● Your task
Check every line of the data for the string "activation" and copy the ones that have it.

*** Given data Section Begins ***

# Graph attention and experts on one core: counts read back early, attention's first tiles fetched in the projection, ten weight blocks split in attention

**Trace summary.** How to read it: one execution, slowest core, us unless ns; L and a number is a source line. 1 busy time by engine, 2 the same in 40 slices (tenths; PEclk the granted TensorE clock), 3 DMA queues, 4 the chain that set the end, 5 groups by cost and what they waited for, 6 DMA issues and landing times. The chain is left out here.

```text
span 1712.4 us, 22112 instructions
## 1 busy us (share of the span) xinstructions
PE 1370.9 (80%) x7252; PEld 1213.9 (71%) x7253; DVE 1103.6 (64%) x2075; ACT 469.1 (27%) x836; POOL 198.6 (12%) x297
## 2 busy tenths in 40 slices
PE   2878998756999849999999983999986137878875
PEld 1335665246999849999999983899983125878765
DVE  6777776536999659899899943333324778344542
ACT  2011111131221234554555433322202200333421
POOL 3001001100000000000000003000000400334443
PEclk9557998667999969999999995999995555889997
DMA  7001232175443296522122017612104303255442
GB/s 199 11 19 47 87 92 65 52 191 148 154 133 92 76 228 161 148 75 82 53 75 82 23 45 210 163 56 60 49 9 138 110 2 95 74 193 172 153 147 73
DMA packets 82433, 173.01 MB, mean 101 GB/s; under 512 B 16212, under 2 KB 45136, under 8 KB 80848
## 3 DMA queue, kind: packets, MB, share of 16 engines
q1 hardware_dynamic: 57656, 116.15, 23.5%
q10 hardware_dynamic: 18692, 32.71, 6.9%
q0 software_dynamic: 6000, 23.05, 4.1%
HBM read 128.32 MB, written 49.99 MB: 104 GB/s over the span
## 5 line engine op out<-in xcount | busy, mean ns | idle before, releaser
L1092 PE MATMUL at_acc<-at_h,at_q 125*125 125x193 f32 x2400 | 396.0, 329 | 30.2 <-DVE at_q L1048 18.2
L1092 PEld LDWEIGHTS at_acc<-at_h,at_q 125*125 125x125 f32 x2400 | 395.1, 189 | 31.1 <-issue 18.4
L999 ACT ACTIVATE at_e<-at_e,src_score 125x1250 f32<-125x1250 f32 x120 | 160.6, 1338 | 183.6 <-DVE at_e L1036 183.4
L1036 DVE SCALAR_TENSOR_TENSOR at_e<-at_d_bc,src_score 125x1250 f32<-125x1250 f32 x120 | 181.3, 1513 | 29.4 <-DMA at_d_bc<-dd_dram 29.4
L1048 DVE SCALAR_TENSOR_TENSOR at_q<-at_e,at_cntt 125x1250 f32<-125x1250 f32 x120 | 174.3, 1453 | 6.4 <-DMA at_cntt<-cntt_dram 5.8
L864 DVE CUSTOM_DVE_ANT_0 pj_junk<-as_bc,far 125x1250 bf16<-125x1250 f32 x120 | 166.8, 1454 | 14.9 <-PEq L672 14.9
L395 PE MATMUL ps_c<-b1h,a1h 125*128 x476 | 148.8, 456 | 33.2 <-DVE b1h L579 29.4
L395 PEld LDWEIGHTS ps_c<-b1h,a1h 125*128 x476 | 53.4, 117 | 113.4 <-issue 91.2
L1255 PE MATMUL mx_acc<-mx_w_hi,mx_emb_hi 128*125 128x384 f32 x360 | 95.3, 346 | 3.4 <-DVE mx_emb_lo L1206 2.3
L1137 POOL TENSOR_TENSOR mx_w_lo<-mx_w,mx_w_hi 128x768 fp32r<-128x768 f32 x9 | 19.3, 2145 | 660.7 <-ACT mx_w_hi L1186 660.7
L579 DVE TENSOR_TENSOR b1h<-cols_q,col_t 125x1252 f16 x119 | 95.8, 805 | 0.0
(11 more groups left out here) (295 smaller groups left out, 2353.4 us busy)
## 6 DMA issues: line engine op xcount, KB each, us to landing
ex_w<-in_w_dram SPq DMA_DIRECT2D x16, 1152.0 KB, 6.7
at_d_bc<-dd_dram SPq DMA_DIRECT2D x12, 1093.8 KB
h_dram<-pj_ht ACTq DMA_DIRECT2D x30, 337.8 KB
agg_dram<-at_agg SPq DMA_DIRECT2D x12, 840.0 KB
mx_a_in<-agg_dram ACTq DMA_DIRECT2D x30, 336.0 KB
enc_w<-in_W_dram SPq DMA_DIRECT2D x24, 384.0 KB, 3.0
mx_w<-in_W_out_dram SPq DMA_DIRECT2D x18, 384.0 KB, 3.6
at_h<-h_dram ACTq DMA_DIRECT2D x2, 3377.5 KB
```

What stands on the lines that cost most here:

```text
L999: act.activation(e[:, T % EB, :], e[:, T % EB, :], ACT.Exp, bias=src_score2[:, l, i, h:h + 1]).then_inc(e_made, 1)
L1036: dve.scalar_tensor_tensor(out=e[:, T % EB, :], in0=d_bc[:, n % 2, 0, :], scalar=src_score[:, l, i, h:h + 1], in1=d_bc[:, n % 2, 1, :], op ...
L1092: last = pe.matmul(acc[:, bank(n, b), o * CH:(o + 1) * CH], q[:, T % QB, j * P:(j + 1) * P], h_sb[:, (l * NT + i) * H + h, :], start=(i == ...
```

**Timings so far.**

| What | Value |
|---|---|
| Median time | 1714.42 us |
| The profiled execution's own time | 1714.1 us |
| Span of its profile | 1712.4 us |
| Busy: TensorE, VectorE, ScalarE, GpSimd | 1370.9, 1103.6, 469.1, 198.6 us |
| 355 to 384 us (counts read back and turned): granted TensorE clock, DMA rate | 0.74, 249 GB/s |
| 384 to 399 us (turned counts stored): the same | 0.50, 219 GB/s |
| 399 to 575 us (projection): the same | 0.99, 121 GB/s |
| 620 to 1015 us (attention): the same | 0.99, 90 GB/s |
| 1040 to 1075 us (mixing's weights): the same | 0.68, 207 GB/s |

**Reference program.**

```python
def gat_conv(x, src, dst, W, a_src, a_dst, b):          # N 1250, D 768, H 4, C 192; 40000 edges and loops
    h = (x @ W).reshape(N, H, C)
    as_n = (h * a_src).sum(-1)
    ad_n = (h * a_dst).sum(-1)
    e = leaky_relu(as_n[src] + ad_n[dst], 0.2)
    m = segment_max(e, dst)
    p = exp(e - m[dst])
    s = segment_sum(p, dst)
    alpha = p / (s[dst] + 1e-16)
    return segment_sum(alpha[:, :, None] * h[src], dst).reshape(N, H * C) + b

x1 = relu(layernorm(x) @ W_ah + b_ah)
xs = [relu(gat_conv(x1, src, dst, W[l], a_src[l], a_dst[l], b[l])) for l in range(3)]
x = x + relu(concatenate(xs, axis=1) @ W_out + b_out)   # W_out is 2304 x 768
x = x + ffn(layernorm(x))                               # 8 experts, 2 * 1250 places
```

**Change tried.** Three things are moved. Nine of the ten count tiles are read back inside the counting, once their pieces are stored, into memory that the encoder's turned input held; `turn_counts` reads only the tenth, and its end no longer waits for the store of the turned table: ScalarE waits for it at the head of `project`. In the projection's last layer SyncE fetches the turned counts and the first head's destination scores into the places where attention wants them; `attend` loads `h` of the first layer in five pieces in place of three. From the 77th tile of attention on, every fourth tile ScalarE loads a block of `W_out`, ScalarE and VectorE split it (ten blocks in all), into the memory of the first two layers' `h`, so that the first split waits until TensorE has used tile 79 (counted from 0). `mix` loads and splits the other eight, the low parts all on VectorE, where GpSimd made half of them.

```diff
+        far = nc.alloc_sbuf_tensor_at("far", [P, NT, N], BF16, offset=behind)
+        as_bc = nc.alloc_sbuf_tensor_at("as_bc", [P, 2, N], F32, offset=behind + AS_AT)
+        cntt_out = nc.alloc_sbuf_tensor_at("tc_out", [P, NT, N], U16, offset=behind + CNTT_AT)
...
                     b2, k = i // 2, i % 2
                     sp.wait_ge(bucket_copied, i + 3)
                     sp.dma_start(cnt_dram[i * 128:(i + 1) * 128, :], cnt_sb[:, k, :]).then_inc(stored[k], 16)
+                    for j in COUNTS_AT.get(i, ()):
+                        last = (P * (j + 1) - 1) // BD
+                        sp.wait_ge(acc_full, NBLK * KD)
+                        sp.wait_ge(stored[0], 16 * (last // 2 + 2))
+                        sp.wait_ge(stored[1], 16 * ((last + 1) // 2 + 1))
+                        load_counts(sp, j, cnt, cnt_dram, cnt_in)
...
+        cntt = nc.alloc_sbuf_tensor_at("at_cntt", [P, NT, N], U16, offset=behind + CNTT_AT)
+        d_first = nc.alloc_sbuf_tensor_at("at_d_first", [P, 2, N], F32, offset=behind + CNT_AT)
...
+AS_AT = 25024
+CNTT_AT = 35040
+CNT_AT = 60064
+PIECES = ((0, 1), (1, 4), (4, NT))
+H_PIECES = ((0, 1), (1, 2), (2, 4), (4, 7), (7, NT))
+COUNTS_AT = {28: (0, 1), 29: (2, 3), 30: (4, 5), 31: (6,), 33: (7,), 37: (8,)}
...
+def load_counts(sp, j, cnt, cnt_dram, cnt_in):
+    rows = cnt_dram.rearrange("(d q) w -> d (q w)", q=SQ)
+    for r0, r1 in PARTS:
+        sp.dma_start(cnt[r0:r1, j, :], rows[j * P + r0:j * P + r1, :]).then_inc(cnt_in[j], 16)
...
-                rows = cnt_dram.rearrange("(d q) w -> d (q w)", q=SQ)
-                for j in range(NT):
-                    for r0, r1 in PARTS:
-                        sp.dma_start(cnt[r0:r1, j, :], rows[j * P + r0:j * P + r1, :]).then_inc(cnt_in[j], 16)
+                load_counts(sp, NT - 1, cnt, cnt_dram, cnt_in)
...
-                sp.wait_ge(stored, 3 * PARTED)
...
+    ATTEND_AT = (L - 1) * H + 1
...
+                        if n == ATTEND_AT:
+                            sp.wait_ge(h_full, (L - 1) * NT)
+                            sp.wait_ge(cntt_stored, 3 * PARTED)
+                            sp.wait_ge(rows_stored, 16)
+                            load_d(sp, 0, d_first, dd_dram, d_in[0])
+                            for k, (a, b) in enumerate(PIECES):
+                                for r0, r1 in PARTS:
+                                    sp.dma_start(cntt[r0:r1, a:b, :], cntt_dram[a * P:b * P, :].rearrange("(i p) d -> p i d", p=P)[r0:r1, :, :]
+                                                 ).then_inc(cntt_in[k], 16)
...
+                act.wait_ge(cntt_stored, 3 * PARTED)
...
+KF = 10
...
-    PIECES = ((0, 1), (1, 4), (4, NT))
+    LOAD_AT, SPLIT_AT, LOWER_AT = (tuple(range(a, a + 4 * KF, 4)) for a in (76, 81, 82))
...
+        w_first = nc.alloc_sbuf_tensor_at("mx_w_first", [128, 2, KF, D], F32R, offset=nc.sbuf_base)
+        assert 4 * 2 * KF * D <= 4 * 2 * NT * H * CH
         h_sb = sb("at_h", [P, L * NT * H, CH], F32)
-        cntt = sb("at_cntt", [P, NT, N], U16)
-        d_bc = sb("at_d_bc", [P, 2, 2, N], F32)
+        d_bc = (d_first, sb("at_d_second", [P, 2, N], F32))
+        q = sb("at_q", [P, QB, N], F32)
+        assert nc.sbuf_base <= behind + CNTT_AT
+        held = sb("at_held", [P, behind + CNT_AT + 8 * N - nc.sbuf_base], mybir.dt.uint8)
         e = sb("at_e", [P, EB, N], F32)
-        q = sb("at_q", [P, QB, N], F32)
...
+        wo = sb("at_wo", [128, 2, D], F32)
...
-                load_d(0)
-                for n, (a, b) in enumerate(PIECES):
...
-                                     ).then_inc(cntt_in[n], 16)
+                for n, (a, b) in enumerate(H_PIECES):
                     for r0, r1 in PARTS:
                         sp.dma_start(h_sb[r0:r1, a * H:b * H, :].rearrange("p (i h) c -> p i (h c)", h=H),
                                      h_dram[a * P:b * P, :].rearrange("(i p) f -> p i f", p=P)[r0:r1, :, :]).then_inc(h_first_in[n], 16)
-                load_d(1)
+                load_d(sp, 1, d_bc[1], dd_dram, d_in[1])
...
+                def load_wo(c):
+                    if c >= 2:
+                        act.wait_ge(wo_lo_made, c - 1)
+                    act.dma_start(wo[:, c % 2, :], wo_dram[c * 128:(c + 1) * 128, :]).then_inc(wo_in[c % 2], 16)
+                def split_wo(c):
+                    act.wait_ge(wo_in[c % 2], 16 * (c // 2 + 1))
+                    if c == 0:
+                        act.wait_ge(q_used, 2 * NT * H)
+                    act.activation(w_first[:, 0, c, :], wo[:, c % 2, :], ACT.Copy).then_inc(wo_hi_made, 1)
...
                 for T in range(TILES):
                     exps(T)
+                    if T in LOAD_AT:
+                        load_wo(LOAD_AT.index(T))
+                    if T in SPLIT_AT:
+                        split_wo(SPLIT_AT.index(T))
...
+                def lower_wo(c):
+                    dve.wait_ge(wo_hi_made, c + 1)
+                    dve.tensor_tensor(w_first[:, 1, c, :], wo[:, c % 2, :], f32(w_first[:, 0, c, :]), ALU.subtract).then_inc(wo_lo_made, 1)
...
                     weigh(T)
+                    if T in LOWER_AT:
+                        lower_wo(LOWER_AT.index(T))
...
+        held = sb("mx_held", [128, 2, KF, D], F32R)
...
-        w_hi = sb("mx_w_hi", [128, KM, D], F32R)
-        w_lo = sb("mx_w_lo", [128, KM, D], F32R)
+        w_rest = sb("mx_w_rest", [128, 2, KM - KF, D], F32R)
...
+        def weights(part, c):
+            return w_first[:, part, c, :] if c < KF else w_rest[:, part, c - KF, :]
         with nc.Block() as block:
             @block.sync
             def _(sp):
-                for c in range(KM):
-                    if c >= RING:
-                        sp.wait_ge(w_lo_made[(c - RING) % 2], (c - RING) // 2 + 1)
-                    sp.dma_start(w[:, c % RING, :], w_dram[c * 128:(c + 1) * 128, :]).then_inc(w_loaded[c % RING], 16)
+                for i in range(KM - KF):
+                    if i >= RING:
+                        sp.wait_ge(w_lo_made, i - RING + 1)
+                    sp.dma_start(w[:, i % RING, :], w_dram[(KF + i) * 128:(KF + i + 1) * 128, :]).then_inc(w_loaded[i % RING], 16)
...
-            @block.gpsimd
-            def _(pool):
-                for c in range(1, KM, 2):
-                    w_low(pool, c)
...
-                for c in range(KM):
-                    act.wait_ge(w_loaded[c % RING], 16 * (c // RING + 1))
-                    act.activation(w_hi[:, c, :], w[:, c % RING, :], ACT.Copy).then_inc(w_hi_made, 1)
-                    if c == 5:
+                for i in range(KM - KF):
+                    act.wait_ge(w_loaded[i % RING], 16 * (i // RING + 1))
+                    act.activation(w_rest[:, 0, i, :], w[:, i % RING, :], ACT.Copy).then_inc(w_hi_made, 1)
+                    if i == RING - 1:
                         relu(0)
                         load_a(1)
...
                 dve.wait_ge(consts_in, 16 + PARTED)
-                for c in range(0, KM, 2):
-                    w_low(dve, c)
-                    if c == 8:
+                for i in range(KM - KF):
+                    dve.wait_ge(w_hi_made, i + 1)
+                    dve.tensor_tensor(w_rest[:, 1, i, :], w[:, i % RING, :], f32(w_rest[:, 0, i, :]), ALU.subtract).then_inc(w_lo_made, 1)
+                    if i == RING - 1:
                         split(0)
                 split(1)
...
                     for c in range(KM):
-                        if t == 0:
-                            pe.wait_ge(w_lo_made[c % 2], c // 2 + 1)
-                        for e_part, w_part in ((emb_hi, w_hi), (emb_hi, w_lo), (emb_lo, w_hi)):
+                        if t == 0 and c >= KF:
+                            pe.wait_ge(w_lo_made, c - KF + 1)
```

*** Given data Section Ends ***

● Output of the exercise
L999: act.activation(e[:, T % EB, :], e[:, T % EB, :], ACT.Exp, bias=src_score2[:, l, i, h:h + 1]).then_inc(e_made, 1)
+                    act.activation(w_first[:, 0, c, :], wo[:, c % 2, :], ACT.Copy).then_inc(wo_hi_made, 1)
-                    act.activation(w_hi[:, c, :], w[:, c % RING, :], ACT.Copy).then_inc(w_hi_made, 1)
+                    act.activation(w_rest[:, 0, i, :], w[:, i % RING, :], ACT.Copy).then_inc(w_hi_made, 1)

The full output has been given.